The big plus for me was the people I met. Some had done Peace Corps work in Africa, some were protest junkies, and all were concerned about human rights issues. They were a breath of fresh air in a stagnant Korea.

 

This led to my involvement in the 2008 production of the Vagina Monologues. They wouldn't let me act something about lacking suitable equipment but I like to think that I was an integral part to the success of the production. My previous I.T. skills saw me become the tech guy and design the website, posters, flyers, DVDs and anything else they threw at me. Being involved with such a successful production was great. The gloom I felt in Korea started to lift.

 

Many of the Vagina Monologue volunteers were involved in the House of Sharing here in Korea and it seemed like the next logical thing to do. The House of Sharing is a museum and home to seven elderly ladies, who were victims of systemized sexual slavery at the hands of the Japanese military during World War II. The halmoni (respectful term for grandmother) are fighting hard to get the Japanese government to admit their involvement and to pay them compensation. It is a worthy cause and one that I was happy to throw my weight behind. I lead ex-pat tours to the house every three weeks or so.
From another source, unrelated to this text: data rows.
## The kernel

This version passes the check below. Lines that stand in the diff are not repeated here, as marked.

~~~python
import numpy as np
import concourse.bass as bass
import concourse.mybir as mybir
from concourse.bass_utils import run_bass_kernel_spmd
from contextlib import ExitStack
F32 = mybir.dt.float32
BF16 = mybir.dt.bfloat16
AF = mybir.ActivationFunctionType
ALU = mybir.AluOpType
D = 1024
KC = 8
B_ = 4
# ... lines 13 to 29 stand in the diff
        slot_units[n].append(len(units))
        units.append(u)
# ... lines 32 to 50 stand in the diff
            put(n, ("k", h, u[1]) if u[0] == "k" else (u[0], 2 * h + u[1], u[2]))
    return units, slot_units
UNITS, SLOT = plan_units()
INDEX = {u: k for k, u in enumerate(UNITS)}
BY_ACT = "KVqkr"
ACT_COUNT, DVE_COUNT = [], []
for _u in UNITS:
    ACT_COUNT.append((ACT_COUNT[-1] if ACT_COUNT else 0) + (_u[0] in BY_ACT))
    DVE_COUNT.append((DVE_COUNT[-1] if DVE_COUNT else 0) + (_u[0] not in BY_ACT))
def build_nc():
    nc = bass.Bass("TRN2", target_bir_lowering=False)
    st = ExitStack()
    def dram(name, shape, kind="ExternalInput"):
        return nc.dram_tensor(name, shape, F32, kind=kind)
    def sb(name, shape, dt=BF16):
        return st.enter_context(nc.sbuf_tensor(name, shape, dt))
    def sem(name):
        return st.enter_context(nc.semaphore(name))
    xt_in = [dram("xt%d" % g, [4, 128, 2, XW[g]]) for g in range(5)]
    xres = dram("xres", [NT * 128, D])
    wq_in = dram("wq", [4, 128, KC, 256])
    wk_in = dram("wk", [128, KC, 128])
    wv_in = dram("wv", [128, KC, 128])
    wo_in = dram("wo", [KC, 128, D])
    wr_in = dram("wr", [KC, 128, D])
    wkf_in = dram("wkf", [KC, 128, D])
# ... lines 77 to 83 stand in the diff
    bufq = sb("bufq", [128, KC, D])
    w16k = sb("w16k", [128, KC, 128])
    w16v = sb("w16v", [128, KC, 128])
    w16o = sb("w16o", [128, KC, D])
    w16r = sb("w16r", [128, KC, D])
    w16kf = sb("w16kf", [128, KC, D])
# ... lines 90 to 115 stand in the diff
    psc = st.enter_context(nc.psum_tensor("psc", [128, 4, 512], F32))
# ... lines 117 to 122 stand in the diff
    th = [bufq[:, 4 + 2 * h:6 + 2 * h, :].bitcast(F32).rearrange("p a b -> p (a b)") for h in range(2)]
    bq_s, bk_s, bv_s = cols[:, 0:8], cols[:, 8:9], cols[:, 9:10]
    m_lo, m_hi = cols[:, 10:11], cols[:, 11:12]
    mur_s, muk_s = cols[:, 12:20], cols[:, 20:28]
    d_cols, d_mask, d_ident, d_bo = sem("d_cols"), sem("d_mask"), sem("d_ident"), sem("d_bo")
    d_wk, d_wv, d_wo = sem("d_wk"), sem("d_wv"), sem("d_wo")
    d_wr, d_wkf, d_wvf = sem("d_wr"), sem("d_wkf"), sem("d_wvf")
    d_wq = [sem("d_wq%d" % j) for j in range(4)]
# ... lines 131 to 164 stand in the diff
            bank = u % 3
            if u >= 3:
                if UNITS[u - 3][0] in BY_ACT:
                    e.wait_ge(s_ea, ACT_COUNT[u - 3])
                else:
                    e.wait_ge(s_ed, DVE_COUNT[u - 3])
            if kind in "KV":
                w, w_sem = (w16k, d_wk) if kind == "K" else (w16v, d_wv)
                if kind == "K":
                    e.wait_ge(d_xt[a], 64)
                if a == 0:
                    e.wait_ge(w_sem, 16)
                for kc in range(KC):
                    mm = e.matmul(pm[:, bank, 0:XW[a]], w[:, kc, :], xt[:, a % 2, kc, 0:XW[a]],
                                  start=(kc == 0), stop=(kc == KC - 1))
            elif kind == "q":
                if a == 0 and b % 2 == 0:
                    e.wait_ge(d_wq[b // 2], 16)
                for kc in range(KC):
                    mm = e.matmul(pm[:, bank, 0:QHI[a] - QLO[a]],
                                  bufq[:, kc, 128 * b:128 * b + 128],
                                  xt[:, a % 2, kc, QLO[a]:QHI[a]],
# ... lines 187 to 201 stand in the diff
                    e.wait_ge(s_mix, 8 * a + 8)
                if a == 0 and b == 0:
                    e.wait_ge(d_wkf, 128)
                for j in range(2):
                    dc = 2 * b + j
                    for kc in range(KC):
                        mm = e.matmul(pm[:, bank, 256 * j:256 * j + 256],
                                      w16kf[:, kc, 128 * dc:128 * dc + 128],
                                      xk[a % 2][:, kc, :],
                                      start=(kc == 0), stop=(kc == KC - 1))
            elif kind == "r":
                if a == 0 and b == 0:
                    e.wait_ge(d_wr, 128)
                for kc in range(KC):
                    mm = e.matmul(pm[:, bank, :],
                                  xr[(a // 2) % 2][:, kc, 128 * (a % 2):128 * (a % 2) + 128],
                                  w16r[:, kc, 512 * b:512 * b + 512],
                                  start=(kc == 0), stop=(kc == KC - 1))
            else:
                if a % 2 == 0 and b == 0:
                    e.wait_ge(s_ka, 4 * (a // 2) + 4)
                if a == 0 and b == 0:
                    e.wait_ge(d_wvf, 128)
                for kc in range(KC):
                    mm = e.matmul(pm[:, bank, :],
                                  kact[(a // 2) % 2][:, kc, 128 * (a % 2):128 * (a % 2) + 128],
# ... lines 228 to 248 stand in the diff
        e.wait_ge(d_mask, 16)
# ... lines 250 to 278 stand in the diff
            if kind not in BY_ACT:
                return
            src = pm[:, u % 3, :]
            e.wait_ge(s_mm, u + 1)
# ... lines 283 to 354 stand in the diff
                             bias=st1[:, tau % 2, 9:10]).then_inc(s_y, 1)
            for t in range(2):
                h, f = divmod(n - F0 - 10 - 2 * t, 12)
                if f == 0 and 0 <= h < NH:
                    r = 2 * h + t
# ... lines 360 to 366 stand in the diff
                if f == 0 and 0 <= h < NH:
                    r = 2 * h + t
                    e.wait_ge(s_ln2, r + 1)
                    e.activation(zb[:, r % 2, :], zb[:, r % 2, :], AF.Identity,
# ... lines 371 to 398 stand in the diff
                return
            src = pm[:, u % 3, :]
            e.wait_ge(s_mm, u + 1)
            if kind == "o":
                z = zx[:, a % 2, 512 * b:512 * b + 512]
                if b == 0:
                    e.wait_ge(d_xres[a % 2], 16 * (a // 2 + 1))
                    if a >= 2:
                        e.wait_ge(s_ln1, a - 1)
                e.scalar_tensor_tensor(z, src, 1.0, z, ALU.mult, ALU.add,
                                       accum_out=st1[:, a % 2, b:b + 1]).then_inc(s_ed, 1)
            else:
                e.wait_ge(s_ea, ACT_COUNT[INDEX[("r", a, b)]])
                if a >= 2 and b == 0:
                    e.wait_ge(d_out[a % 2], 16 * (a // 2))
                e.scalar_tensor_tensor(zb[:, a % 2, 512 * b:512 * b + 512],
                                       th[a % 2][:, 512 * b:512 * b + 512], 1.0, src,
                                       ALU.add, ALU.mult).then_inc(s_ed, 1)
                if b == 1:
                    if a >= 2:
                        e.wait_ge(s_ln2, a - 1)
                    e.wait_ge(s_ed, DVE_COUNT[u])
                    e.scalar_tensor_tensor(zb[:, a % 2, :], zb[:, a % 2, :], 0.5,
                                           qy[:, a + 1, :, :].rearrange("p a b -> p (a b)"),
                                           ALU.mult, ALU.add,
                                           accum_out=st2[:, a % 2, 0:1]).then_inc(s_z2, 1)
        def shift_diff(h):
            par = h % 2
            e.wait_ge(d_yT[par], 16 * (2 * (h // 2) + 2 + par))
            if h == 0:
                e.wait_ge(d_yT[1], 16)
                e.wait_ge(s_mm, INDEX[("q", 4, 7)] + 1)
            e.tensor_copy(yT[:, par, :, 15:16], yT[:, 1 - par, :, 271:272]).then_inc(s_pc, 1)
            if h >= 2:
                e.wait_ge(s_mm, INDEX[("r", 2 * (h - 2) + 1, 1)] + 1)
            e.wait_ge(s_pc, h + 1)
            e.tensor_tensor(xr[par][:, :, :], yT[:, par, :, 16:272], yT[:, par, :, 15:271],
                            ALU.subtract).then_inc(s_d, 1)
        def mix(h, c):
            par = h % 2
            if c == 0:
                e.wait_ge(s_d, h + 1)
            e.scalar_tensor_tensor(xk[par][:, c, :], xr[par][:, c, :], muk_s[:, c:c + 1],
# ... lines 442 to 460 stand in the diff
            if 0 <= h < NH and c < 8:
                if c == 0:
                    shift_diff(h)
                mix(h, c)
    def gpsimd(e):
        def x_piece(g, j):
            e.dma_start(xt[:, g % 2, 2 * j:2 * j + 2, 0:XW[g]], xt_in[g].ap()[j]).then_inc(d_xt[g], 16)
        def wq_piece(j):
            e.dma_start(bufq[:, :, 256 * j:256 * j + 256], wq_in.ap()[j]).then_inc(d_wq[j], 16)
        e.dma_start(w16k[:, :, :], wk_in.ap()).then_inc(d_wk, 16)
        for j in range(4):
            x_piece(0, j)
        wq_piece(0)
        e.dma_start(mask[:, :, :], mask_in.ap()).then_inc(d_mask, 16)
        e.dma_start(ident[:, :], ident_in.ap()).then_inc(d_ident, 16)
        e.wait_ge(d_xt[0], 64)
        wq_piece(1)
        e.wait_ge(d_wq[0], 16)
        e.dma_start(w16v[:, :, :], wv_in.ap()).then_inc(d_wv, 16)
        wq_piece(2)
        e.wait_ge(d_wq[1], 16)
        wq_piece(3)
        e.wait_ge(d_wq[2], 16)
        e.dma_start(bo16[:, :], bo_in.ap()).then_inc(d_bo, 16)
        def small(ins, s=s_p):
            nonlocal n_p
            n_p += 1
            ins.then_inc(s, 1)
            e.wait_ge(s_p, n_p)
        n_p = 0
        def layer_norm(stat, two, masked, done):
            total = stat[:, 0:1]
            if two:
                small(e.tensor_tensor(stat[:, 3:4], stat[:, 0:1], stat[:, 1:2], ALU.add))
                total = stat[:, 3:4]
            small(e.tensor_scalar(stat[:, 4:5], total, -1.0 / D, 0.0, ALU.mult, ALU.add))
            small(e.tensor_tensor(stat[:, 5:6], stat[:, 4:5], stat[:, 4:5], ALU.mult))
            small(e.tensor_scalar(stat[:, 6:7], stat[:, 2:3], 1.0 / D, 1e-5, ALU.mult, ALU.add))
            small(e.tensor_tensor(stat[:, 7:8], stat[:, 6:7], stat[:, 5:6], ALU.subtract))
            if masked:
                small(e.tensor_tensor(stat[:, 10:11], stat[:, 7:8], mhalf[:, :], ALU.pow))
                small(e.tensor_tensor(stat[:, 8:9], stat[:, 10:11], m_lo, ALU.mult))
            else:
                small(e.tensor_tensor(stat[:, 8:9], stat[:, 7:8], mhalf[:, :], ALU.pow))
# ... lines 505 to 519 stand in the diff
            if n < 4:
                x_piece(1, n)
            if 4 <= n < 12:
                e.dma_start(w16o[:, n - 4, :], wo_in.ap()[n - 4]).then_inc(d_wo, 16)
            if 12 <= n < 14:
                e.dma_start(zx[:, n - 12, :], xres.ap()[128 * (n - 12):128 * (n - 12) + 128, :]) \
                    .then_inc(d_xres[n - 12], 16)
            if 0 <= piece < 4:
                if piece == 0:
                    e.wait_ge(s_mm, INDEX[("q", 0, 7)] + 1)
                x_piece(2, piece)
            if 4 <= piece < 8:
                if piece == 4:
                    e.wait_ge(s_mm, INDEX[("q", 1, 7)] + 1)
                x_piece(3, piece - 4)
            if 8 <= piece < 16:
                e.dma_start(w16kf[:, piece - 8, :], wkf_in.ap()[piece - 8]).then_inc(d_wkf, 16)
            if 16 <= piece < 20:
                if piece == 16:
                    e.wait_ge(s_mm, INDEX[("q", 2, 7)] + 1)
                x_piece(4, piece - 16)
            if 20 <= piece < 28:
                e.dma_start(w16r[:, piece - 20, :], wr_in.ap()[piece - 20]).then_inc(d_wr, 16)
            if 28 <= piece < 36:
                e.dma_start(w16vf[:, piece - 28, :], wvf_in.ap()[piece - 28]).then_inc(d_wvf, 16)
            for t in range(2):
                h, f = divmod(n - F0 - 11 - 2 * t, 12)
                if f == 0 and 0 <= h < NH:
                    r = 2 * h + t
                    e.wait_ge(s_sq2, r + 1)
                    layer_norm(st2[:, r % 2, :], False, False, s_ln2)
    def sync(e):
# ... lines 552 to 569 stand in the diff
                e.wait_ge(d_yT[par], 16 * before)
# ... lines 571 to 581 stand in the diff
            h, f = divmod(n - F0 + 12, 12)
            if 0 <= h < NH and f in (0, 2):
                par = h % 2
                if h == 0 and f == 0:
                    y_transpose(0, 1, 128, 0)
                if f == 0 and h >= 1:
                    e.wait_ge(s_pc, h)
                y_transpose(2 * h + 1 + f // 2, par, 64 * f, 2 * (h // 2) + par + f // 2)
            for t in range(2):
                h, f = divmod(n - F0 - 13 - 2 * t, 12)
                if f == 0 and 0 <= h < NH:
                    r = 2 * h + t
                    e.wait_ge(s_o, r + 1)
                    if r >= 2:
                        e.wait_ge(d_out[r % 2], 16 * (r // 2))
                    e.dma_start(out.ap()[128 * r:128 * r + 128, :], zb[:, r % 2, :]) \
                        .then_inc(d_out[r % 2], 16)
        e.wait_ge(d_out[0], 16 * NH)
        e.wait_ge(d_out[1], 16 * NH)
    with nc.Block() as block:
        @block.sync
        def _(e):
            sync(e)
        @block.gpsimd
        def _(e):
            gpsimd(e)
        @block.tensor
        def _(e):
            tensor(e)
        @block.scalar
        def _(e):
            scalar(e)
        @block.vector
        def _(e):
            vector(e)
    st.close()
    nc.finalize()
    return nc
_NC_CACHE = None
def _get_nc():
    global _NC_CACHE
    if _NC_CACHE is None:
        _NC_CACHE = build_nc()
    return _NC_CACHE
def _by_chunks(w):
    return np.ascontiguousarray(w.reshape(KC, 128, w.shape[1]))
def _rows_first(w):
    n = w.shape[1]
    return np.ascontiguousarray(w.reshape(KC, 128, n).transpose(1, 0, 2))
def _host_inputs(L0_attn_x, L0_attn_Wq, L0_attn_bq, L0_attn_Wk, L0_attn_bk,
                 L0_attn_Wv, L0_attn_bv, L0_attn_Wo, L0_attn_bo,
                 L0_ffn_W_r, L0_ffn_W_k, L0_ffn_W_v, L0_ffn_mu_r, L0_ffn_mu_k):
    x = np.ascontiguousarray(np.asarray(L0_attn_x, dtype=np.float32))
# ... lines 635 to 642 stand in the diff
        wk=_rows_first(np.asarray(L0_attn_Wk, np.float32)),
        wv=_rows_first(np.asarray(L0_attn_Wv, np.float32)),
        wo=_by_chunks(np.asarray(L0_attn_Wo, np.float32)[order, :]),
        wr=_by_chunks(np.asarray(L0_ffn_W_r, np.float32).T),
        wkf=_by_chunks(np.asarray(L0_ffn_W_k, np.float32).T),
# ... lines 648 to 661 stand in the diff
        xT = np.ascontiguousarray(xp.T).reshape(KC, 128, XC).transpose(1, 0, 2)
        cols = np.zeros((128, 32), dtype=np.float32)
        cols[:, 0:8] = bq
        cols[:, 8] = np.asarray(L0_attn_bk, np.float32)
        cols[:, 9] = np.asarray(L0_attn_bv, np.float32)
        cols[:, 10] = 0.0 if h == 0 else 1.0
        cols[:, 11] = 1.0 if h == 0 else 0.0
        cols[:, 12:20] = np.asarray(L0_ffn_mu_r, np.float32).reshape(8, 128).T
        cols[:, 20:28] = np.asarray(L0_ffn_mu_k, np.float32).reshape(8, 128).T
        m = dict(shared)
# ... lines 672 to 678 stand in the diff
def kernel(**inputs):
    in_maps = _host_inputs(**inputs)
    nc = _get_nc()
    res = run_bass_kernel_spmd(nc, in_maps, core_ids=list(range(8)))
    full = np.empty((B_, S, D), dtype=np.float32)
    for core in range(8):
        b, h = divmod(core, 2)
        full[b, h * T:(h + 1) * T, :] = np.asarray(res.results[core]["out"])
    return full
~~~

The tours are designed to educate people about the issue as well as to celebrate all the wonderful halmoni at the house.

 

It is going to be a sad and happy day when I leave Korea. Sad, because I actually quite like the place now! I have found a community both Korean and expat that shares my ideas. And happy, because as this chapter closes of my life, another opens. I am heading back to the Philippines to launch my little baby: Meaningful Volunteer, a 100% non-profit volunteer placement organization. I hope to help empower developing communities as well as give volunteers meaningful experiences.

 

My path to meaningful activities here in Korea was somewhat circuitous, but yours doesn't have to be. Here are three ways you can get involved. December the 10th is the 60th anniversary of the Universal Declaration of Human Rights and coincidently the same day that the halmoni stage their weekly protest outside the Japanese embassy. There is usually a turnout of a hundred or so people, but we're hoping for five hundred for the 10th. Why not come along and make a sound for human rights? And come along to the House of Sharing while you're at it. Also, keep an eye out for Rubber Seoul: a massive fundraiser in Hongdae spread across multiple venues to raise money for victims of HIV in Africa.